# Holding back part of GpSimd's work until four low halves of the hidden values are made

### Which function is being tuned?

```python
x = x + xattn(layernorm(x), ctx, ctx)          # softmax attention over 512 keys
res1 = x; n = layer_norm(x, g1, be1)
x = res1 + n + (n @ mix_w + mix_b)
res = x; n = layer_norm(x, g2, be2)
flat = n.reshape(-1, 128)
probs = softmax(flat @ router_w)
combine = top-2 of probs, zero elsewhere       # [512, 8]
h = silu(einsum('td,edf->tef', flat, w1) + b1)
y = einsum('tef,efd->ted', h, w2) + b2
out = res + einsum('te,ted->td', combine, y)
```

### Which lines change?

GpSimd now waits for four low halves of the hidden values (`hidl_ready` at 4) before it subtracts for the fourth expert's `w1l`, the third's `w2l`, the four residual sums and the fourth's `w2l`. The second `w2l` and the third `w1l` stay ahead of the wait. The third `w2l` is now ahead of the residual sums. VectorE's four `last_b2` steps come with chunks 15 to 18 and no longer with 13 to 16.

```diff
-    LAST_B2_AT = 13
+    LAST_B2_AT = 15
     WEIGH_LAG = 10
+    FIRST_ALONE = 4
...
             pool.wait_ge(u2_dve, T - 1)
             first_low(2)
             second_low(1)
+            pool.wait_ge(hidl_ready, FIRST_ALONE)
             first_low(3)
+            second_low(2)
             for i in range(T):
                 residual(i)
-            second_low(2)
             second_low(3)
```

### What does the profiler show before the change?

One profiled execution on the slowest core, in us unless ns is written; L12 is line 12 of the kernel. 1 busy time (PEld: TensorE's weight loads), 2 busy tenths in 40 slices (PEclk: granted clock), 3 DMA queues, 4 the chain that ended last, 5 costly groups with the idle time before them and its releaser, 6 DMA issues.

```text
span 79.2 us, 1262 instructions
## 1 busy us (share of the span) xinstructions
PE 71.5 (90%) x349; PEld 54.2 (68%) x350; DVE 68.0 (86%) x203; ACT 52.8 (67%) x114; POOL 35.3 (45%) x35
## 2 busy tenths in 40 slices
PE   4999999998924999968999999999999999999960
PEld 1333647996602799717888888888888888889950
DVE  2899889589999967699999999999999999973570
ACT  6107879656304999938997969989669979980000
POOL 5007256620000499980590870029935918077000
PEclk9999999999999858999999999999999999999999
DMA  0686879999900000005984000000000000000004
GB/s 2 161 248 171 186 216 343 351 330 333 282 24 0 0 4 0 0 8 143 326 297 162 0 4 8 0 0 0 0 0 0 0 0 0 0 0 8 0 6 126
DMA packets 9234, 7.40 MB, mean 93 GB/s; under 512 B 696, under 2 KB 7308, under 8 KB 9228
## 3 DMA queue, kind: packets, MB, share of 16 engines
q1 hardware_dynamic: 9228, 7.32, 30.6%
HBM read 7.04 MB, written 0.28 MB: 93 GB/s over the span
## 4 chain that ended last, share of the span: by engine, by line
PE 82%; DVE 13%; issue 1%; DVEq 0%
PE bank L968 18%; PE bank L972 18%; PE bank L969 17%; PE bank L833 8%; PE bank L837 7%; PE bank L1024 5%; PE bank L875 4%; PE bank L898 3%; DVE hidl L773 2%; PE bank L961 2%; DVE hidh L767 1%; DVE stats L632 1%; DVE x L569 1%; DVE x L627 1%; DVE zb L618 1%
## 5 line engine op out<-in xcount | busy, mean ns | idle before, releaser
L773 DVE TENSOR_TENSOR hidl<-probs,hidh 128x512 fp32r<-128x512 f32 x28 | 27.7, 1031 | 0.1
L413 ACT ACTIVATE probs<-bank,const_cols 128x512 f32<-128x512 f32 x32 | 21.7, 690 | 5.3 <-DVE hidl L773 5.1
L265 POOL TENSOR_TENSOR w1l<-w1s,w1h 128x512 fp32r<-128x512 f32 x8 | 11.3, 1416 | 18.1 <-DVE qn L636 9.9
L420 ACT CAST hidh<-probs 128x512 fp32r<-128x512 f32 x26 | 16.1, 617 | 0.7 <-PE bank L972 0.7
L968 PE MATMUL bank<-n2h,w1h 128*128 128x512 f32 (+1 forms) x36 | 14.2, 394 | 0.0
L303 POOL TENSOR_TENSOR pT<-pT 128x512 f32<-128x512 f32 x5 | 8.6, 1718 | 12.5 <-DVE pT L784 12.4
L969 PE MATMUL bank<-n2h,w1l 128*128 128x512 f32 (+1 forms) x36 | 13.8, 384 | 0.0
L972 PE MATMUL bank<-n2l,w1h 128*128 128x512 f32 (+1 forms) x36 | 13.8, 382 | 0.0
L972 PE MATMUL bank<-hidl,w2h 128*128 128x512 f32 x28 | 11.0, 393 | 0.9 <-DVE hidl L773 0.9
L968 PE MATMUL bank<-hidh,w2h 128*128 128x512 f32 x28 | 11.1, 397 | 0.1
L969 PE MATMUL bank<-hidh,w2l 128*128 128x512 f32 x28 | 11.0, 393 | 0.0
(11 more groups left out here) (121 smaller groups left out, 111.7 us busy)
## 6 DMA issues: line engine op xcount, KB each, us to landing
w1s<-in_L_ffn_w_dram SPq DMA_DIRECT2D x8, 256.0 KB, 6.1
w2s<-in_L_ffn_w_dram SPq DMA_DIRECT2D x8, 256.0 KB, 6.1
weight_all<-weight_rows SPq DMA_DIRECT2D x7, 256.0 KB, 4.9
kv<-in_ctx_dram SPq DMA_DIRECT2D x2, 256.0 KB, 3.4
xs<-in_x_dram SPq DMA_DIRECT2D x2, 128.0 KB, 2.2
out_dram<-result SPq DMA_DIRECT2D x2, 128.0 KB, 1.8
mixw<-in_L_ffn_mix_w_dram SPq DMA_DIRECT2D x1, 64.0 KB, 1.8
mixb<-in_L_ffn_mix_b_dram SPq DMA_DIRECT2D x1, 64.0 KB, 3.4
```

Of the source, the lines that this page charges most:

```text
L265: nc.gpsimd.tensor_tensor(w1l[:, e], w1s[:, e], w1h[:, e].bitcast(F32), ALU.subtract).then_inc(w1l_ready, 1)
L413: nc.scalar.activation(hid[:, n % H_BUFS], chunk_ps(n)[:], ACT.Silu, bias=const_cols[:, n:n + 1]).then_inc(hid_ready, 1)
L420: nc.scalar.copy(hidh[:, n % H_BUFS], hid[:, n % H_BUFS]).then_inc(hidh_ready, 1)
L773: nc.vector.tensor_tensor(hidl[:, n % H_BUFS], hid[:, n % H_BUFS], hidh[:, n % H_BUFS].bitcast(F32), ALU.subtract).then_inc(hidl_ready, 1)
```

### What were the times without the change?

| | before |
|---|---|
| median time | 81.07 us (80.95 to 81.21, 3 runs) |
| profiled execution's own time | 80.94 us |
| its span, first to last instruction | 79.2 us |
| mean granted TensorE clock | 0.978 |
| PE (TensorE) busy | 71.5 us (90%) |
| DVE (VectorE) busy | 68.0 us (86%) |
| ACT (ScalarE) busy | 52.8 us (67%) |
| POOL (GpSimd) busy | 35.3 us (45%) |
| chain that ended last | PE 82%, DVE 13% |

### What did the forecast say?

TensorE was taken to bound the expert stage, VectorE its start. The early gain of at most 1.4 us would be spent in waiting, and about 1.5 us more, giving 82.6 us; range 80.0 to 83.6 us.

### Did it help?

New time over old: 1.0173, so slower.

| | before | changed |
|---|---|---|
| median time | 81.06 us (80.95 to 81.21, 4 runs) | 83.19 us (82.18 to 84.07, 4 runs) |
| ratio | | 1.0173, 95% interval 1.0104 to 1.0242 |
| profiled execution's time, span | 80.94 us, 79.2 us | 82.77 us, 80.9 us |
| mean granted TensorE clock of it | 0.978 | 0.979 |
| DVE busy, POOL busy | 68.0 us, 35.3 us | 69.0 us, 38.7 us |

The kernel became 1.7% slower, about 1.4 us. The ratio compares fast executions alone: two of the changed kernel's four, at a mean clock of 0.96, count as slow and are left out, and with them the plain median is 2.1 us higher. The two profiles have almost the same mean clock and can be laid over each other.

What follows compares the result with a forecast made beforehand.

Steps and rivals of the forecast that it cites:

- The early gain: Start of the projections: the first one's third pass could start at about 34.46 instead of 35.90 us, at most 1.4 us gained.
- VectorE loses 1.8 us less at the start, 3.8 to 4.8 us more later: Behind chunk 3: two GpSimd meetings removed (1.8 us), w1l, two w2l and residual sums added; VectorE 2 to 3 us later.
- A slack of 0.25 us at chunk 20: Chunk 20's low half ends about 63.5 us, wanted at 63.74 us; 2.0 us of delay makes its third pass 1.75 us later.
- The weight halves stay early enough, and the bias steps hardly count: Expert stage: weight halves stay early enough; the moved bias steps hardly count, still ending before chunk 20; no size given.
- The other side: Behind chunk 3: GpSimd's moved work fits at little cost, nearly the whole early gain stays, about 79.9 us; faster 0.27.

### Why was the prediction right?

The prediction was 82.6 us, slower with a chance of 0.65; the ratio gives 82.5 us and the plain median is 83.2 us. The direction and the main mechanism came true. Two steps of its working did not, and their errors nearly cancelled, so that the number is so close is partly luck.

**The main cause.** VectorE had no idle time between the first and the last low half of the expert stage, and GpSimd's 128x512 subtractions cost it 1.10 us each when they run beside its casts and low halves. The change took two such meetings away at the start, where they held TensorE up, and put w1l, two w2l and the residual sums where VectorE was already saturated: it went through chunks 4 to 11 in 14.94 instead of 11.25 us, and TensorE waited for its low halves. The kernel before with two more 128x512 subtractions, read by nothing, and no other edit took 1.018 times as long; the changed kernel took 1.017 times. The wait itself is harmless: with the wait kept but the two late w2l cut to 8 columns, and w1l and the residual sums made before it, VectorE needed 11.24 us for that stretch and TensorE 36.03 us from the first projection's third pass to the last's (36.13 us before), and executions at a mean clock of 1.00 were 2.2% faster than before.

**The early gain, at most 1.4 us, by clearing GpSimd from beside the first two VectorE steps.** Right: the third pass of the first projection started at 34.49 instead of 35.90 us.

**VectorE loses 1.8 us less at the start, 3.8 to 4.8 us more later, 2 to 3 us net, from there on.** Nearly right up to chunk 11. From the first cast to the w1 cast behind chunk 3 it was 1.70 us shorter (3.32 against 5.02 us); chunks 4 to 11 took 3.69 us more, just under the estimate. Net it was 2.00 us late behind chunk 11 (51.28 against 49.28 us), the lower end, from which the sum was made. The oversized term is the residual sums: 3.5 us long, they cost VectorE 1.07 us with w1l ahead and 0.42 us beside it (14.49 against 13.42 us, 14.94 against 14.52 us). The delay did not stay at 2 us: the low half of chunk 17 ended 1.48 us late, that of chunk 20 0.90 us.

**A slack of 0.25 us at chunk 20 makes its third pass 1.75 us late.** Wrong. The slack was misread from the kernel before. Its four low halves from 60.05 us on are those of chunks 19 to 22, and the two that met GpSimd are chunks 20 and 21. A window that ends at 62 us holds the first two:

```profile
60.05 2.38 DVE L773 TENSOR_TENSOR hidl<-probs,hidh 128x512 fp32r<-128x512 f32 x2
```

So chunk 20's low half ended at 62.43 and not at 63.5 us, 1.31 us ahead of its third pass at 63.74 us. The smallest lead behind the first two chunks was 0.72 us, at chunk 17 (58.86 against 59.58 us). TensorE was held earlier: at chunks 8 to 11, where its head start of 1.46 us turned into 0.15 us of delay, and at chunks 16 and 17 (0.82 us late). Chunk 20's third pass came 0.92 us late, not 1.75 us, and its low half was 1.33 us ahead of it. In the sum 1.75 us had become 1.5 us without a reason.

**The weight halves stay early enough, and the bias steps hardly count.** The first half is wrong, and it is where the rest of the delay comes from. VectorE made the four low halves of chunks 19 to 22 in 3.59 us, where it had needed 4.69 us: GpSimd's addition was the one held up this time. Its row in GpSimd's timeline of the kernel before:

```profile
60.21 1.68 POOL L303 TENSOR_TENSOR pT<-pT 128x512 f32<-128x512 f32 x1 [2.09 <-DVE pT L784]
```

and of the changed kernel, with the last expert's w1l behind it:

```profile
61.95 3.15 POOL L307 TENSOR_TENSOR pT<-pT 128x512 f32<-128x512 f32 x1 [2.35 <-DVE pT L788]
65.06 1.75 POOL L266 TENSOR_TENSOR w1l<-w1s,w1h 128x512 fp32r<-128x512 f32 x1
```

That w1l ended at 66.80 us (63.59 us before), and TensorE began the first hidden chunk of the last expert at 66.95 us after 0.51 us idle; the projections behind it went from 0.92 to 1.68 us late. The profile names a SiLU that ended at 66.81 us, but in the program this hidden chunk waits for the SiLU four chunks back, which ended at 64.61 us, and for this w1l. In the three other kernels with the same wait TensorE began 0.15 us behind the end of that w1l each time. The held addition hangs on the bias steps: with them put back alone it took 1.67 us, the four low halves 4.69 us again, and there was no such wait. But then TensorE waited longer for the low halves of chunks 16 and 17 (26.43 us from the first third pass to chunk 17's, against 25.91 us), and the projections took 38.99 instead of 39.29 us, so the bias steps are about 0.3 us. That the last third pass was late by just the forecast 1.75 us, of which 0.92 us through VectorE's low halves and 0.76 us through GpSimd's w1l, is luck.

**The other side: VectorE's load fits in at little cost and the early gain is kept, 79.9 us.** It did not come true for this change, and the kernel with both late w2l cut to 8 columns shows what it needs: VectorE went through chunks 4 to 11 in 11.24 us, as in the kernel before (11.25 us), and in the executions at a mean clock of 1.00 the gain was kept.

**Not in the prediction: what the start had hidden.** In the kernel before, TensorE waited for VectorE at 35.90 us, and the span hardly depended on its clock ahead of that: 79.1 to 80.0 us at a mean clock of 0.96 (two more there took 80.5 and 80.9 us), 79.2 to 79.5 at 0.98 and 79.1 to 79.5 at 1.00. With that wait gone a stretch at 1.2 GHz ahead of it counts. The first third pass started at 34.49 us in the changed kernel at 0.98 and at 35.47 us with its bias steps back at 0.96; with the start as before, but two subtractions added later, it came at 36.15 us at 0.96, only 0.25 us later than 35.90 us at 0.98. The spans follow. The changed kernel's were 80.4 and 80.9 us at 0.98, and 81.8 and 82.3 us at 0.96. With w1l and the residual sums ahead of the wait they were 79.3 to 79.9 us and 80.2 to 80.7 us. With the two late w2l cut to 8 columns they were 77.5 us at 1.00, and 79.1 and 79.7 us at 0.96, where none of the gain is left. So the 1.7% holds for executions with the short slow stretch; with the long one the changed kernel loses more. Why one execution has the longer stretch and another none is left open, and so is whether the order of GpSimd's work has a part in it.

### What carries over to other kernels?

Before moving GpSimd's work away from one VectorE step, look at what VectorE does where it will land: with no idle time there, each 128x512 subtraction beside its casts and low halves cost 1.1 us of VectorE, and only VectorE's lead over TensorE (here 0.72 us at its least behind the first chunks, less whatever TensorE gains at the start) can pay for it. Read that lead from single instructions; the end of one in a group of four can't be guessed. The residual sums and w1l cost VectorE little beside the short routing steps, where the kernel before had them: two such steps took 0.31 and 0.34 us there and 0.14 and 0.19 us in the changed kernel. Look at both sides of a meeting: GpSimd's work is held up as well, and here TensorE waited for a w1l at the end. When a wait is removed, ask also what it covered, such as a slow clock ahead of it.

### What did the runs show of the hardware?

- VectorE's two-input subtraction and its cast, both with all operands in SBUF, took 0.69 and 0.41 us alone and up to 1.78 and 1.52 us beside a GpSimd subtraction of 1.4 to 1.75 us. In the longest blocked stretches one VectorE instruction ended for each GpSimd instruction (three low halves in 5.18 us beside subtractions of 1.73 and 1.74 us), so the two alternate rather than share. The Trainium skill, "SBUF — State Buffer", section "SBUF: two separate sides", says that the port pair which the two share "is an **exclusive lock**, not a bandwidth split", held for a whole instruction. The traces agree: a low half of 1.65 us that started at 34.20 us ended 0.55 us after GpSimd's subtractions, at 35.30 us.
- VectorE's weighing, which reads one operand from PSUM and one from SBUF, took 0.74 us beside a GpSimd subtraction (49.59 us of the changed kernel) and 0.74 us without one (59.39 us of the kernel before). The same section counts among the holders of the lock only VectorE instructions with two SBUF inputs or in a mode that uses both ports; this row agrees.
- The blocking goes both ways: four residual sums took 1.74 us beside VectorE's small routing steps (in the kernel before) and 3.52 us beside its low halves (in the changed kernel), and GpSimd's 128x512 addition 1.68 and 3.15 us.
* * *
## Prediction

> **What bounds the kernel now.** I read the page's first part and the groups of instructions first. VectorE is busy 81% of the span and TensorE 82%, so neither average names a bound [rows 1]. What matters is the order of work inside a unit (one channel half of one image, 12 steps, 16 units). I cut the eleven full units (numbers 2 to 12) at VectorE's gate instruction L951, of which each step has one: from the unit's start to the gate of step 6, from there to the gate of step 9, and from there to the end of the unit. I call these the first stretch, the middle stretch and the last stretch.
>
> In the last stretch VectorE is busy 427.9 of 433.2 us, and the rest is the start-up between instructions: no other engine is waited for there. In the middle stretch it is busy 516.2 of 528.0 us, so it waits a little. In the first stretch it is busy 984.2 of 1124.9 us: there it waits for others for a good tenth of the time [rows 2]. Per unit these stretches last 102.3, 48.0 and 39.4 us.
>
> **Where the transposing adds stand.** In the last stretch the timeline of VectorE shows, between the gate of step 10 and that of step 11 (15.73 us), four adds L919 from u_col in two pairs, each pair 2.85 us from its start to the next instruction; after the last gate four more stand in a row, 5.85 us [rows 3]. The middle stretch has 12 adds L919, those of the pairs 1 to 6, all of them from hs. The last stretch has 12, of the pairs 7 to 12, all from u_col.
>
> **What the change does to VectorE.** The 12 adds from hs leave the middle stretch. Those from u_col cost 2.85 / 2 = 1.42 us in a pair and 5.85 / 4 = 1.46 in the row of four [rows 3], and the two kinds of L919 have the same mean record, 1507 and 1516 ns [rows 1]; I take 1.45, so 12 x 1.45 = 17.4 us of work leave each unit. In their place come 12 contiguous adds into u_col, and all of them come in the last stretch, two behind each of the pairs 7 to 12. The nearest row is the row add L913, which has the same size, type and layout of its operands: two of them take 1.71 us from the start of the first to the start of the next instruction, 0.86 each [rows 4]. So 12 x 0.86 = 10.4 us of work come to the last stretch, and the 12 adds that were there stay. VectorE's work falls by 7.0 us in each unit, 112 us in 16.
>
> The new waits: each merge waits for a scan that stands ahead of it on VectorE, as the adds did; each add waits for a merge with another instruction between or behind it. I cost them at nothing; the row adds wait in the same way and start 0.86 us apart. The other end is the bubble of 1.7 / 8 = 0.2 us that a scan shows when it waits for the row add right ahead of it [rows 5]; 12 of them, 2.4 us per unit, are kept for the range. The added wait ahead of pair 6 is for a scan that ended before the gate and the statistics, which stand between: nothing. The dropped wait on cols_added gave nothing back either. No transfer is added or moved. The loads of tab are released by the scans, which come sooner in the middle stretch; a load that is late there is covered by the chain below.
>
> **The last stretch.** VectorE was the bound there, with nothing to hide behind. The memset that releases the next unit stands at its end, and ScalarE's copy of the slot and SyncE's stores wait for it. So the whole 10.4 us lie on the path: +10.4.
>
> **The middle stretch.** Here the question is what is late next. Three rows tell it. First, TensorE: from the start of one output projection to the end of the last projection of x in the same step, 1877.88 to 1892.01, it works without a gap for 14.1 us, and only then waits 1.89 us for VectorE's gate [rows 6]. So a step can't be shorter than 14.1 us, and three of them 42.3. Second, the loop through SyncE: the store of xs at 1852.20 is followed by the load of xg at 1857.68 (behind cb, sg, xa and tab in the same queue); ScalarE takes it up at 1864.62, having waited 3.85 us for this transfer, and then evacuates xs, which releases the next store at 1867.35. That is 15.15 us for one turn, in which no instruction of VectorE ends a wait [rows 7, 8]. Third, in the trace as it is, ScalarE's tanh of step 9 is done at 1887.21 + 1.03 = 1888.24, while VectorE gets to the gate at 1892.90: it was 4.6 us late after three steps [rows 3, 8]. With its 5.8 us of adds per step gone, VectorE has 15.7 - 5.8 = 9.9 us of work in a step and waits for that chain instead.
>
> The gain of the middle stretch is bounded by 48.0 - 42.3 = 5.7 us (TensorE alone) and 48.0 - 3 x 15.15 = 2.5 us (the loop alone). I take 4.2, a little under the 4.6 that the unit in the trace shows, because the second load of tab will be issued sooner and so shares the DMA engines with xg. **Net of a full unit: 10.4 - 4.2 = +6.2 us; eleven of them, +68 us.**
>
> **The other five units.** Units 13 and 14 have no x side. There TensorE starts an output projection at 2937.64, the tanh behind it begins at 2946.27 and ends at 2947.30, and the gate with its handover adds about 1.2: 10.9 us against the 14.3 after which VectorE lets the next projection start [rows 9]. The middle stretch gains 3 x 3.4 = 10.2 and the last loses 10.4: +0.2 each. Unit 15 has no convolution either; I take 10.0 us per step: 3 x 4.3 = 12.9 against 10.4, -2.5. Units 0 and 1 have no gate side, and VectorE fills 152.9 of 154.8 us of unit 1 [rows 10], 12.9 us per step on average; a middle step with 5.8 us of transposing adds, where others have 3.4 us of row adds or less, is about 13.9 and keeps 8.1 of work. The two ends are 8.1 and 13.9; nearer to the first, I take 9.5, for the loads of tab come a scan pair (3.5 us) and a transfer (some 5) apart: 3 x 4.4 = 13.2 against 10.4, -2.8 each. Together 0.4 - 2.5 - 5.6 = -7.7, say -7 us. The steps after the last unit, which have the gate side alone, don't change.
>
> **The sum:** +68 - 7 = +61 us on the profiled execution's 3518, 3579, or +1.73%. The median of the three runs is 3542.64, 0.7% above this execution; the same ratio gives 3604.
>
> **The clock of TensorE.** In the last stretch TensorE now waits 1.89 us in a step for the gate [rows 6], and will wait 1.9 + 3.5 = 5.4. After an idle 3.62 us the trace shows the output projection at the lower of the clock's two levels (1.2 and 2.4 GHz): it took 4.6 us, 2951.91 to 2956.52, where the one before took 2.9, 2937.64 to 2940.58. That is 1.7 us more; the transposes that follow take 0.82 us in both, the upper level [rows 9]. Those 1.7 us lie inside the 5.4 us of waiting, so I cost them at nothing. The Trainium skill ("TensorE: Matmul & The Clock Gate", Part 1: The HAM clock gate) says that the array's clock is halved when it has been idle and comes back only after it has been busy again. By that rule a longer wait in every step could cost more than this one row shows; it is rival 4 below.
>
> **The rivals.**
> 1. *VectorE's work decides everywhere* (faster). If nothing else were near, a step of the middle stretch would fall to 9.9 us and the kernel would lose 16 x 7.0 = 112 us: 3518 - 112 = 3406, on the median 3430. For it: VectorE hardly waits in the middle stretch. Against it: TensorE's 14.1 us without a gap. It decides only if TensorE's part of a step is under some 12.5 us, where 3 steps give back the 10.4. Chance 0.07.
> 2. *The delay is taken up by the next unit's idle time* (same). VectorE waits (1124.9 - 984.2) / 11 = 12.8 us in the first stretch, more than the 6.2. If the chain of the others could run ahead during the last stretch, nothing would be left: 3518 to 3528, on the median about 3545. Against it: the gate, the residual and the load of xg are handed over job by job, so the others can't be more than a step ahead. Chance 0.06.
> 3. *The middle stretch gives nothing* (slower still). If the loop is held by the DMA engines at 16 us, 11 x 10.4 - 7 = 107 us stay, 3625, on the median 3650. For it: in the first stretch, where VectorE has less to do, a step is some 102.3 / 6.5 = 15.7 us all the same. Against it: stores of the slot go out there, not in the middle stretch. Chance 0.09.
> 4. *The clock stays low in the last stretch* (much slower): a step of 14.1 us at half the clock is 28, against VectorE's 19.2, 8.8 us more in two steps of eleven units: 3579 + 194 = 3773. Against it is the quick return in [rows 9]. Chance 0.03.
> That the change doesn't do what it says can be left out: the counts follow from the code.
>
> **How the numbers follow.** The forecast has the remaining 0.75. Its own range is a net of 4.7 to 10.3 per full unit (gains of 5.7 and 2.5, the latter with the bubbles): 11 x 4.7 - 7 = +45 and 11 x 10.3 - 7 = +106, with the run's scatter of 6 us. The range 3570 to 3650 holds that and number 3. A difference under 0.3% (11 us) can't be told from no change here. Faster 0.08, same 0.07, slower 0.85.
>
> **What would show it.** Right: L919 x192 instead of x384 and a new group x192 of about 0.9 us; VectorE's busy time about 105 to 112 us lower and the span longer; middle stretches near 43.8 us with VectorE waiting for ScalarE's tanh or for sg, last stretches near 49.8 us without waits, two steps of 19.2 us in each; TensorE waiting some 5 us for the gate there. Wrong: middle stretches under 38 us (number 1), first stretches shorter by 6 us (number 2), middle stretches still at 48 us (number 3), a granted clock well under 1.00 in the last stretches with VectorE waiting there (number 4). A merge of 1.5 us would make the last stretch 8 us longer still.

## Requirement
Wherever a line contains the string "rivals", copy that line from the data.

## Solved exercise
Steps and rivals of the forecast that it cites:
> **The rivals.**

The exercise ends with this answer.